Magnum Hunter Resources Corp. revised price talk for its $340 million five-year second-lien term loan (B1/B), according to a market source.

New talk hikes the Libor spread to 750 basis points from 500 bps and deepens discount talk to a range of 96 to 97 from earlier talk of 98.5.

The Libor floor remains unchanged at 1%.

The loan remains callable at par for 18 months, following which the first call premium is 101, decreased from 102, and the second call premium is 102, increased from 101.

Commitments under the revised terms were due at 5 p.m. ET on Thursday.

Credit Suisse Securities (USA) LLC and BMO Capital Markets are the lead banks on the deal.

Proceeds will be used to refinance existing debt and for general corporate purposes.
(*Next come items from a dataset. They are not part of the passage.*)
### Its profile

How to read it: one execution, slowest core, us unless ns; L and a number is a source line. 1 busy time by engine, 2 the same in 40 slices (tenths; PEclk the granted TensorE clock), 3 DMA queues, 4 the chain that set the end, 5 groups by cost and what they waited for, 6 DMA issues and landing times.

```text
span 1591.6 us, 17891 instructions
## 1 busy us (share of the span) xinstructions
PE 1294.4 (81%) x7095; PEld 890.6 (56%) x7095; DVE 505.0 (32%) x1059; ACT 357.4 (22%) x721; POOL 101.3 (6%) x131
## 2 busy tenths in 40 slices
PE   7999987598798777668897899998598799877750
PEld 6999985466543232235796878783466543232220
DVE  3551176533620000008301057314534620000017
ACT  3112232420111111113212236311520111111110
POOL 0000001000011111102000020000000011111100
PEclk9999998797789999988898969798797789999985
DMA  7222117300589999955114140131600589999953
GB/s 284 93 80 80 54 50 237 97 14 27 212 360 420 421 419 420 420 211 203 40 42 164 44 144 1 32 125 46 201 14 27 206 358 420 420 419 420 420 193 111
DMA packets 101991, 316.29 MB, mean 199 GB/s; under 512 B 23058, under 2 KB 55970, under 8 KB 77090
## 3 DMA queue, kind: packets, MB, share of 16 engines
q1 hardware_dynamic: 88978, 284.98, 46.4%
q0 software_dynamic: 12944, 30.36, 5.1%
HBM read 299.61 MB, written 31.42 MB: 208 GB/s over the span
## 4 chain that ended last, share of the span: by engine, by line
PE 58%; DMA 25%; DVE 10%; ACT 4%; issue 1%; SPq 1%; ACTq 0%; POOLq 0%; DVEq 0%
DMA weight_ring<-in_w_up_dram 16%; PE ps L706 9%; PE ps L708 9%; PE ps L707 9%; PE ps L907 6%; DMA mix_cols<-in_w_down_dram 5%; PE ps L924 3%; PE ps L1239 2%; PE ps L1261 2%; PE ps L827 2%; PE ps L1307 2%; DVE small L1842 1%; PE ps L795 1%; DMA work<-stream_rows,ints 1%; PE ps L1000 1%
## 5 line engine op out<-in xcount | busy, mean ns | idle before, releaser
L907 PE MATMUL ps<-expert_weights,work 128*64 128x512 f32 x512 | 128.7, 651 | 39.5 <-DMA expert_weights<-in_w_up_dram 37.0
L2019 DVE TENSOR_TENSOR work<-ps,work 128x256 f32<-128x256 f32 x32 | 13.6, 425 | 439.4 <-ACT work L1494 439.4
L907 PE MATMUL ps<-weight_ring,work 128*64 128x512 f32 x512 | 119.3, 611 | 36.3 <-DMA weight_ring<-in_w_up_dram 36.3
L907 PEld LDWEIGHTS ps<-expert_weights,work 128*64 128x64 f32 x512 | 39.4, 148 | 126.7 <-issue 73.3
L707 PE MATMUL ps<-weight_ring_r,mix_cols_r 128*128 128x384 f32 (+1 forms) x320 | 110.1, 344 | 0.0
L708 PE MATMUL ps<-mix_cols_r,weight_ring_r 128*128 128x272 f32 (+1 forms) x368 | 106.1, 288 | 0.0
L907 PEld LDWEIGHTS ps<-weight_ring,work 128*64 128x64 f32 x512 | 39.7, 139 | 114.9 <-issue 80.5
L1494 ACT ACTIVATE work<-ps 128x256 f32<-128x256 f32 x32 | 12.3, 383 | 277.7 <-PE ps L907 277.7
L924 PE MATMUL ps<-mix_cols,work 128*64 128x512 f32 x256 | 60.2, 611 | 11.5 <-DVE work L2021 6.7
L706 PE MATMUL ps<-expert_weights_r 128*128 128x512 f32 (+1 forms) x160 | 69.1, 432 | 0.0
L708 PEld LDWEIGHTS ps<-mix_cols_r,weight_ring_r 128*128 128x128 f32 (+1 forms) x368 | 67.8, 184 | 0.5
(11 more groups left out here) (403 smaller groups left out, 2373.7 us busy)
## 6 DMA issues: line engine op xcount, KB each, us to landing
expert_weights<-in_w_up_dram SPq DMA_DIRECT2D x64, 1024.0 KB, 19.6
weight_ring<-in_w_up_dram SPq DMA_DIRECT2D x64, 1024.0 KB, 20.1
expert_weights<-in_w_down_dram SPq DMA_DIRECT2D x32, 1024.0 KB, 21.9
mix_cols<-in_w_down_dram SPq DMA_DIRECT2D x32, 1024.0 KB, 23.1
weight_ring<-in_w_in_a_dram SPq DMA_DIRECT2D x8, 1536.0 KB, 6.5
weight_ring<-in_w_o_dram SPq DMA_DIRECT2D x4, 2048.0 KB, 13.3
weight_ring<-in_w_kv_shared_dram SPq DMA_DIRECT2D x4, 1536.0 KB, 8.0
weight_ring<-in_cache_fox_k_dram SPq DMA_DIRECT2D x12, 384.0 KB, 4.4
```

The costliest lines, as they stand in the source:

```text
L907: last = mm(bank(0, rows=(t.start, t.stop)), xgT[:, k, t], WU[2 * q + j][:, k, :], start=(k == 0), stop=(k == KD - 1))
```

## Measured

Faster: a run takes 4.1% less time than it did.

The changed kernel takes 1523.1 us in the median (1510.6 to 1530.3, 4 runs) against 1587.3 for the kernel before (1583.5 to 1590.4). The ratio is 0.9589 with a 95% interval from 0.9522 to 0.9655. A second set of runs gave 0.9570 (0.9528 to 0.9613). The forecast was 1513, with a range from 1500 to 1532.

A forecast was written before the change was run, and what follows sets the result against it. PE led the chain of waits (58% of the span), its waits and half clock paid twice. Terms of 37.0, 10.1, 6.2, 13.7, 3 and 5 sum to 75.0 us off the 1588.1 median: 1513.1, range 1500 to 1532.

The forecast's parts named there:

Along with the term loan, the company is planning a $50 million four-year senior secured first-lien reserve-based revolving credit facility.

Magnum is a Houston-based oil and gas exploration and development company.

Pro Mach oversubscribed

Pro Mach Inc.'s $405 million seven-year covenant-light first-lien term loan is oversubscribed, according to a market source, who added that commitments were due Thursday.

The deal is expected to allocate on Friday. It comes with price talk of Libor plus 425 basis points to 450 bps with a 1% Libor floor and an original issue discount of 99, according to a market source.

The term loan has 101 soft call protection for six months, the source said.

The company’s $465 million credit facility (B2) also includes a $60 million five-year revolver.

Goldman Sachs Bank USA and GE Capital Markets are the lead banks on the deal.

Proceeds will be used to help fund the buyout of the company by AEA Investors LP from the Jordan Co.

Access prices first-lien loan

Access CIG LLC priced a $342 million seven-year first-lien covenant-light term loan (B1/B) at Libor plus 500 basis points with a 1% Libor floor at 99, according to a market source.

The spread came 75 bps wide of the 425 bps spread talk. The reoffer price came on top of price talk. The 101 soft call protection was increased to 12 months form six months.

Deutsche Bank Securities Inc. was the lead left bookrunner. Goldman Sachs Bank USA and Bank of America Merrill Lynch were lead banks.

Proceeds will be used to help fund the buyout of the company by Berkshire Partners.

Access CIB is a Pleasanton, Calif.-based provider of records and information management services.